Entertainment

Netflix looks to expand gaming with major IP deals, Fortnite-like updates

Remarks made to investors and recent job postings hint at big ambitions for Netflix’s nascent gaming efforts.

Netflix building in Los Angeles, CA

Netflix may be taking some cues from games like Fortnite and Apex: Legends for its own video game initiative.

Photo: Cameron Venti/Unsplash

Two months after launching mobile games to all of its members, Netflix is looking to double down on gaming: The company told investors Thursday that it wants to expand its portfolio of games “across both casual and core gaming genres.” Recent job offers suggest that this could include both live services games as well as an expansion to PC and console gaming, and the company's COO hinted at major licensing deals ahead.


Since launching on Android and iOS last November, Netflix has published a total of 10 mobile games, including titles like Stranger Things 3: The Game and Bowling Ballers. “It’s still very early days but we’re pleased with our progress,” the company said in its letter to investors Thursday. This year, Netflix wants to “continue to program a breadth of game types to learn what [its] members enjoy most,” it said.

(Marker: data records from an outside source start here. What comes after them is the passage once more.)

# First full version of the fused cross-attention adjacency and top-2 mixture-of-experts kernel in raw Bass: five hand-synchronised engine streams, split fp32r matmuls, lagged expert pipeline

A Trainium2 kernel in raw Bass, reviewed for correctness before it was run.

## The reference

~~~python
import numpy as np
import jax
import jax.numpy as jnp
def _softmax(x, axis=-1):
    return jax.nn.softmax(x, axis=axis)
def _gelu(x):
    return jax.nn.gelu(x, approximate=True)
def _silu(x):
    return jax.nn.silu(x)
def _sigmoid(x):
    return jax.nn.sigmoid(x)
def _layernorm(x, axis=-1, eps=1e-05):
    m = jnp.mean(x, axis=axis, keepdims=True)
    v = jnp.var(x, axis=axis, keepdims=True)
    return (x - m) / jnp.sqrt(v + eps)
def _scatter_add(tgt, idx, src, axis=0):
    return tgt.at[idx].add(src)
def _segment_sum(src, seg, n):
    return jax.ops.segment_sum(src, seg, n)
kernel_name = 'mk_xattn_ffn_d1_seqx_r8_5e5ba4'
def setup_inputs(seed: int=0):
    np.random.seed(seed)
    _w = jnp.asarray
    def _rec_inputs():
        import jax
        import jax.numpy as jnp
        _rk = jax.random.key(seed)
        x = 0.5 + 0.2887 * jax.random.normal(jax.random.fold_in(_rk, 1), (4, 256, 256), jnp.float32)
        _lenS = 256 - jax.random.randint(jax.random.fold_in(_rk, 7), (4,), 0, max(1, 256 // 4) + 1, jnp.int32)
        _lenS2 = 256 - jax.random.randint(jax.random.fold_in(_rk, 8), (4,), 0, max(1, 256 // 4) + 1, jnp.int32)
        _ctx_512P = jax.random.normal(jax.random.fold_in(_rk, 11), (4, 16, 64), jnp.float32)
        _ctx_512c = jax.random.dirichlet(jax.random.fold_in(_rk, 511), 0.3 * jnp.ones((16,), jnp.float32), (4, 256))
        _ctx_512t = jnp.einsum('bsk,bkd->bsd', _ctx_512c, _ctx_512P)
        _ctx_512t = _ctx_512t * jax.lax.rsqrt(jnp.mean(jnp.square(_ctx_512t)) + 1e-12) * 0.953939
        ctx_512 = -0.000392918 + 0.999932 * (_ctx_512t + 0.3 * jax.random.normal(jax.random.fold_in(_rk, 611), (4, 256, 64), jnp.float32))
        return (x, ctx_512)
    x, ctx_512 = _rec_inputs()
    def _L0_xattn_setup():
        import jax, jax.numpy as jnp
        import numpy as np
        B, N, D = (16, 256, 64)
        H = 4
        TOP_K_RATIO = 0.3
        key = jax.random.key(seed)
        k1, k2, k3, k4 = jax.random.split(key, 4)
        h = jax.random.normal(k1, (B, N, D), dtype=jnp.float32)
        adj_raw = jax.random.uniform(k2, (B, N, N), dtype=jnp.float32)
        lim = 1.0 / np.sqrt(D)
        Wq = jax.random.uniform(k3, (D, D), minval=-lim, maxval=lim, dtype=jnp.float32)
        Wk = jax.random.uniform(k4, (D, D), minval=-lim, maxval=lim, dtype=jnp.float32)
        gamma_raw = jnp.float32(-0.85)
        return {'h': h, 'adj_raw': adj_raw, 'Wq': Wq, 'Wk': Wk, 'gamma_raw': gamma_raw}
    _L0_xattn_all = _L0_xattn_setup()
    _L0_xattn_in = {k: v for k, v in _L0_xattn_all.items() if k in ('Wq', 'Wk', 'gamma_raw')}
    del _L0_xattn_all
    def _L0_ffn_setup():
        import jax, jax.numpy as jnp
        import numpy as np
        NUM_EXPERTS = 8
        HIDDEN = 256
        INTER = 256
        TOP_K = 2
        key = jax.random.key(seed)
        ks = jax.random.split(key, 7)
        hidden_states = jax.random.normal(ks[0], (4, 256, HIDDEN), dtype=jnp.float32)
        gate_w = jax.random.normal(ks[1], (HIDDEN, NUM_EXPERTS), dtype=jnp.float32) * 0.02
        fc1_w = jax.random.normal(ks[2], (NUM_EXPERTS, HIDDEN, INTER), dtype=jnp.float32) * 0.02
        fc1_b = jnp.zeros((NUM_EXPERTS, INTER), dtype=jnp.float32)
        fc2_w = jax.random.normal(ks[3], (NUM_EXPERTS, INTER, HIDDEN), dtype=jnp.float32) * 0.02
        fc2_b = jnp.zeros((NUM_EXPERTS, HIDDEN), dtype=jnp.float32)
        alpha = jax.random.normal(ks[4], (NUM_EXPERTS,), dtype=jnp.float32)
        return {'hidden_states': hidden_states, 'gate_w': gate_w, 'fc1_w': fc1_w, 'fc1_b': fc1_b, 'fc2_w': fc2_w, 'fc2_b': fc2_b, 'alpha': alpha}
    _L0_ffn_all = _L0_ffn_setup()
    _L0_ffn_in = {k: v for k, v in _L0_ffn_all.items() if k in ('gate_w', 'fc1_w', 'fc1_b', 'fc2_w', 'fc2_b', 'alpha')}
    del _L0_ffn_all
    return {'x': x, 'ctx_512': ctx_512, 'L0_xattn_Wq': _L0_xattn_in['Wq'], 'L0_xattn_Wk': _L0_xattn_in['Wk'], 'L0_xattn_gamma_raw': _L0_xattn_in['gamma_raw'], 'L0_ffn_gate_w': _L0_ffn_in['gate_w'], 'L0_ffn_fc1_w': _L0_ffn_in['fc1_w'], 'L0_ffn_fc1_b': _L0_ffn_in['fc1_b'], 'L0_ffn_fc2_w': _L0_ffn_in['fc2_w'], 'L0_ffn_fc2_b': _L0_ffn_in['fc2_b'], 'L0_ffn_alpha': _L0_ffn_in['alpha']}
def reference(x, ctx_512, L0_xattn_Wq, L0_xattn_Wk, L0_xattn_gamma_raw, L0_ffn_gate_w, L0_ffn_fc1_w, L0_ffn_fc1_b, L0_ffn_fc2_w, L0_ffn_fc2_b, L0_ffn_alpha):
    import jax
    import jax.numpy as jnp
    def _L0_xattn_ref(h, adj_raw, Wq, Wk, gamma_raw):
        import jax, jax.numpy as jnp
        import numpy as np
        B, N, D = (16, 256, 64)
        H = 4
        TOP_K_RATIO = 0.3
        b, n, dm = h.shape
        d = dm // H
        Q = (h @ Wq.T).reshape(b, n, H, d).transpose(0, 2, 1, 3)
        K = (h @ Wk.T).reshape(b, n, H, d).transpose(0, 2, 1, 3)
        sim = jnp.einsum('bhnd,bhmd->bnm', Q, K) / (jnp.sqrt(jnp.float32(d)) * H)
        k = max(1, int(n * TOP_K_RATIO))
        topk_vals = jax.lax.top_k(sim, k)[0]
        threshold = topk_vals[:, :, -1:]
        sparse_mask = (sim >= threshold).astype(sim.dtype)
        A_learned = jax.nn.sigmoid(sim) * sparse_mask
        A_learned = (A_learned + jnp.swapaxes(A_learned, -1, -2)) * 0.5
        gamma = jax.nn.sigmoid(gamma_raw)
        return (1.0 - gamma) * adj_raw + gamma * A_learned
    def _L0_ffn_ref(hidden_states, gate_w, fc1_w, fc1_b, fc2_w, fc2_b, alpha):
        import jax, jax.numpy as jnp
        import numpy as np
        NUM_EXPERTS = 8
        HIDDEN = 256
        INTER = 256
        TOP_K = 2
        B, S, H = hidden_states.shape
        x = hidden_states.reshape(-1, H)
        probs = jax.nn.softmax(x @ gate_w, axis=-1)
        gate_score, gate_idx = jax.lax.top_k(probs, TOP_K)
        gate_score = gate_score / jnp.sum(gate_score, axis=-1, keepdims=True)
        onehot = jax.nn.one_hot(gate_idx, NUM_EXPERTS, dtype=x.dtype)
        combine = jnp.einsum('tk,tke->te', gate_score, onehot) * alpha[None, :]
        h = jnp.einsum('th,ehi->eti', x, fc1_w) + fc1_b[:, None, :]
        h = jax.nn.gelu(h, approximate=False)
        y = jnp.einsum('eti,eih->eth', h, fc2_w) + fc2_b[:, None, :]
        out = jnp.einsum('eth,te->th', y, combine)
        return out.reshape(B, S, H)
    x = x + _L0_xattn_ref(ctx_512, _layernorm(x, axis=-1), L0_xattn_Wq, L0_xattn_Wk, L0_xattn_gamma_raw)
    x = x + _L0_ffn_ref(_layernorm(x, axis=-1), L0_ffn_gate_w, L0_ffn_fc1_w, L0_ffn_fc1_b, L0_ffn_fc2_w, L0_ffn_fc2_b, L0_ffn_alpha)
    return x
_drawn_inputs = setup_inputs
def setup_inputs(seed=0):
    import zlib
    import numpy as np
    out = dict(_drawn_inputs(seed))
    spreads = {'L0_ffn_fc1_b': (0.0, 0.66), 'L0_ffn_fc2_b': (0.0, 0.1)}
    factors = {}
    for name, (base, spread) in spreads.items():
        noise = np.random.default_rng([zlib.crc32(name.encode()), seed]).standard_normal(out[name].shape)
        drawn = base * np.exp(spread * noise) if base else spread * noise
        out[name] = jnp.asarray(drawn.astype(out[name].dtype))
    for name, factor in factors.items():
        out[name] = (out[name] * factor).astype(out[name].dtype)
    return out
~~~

Netflix COO Greg Peters said during the company’s earnings call Thursday afternoon that the company was “generally seeing good growth” with the games it has published thus far, but also hinted at far bigger ambitions. Part of that strategy will be to build games related to the company’s in-house IP, something Peters called “a huge long-term, multi-year opportunity.”

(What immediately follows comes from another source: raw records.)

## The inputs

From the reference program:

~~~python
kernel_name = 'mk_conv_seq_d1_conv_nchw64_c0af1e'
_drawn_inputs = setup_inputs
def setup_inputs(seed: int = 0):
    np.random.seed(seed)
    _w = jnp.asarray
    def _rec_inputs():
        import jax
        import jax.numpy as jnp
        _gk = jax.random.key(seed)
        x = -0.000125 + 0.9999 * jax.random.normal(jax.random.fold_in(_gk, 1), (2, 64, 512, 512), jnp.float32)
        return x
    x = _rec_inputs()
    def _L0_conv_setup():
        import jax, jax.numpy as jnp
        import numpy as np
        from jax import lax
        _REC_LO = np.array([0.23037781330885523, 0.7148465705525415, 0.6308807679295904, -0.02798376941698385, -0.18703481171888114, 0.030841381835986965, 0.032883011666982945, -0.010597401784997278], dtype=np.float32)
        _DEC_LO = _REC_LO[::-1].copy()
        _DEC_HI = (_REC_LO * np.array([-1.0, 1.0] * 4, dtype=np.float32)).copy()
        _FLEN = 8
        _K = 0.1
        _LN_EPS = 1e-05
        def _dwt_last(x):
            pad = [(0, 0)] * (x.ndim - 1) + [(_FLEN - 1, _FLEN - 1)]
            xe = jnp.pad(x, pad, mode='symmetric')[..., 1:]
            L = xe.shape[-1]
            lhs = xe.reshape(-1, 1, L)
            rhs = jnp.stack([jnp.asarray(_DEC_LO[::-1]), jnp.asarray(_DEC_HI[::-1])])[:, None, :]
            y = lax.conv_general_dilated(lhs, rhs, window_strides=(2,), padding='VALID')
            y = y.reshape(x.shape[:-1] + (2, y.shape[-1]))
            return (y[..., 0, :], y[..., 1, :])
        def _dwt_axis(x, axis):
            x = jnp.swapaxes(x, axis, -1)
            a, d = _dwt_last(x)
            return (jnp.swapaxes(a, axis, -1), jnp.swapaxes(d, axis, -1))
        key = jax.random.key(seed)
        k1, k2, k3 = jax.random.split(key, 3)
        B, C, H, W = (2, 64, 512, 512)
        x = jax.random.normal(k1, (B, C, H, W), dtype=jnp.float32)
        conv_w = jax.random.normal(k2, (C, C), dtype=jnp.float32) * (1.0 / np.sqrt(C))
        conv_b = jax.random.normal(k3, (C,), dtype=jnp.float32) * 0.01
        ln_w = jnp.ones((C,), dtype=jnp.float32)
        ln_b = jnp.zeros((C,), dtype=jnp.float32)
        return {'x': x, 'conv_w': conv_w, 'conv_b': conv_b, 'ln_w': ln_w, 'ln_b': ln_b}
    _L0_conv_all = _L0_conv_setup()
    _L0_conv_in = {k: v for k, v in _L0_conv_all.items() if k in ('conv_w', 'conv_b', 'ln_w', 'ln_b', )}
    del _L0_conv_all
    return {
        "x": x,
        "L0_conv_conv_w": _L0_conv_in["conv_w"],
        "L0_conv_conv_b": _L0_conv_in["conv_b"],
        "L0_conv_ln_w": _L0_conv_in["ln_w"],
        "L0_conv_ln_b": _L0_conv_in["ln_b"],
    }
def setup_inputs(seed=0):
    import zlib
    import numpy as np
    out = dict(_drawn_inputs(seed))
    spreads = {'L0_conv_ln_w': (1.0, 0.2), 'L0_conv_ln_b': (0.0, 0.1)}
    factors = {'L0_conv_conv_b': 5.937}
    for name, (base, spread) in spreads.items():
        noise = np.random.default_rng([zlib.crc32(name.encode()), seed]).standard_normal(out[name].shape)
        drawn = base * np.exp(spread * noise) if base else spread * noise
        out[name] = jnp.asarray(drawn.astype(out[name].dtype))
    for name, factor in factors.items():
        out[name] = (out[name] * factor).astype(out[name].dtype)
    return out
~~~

Peters also suggested that the company might write some big checks for established titles in the meantime. “We are open to licensing large game IP that people will recognize,” he said. “I think you will see some of that happen over the year to come.”

While those remarks were short on details, recent Netflix job listings do suggest much bigger ambitions. Two weeks ago, the company began looking for a “head of live services” to “help deliver the next generation of video games to a worldwide audience.”

Live service games are games that regularly get updated with new content, with some of the most popular examples including Fortnite, Apex: Legends and Overwatch. The goal of these types of games is to keep players engaged over long periods of time, making them a great match for a subscription service looking to reduce churn.

Possible applicants to the job are being told that they are expected to “deeply understand the live service driven game category on various platforms, delivering strong competitive analysis of game designs and live service programs that generate excellent, long term player engagement.”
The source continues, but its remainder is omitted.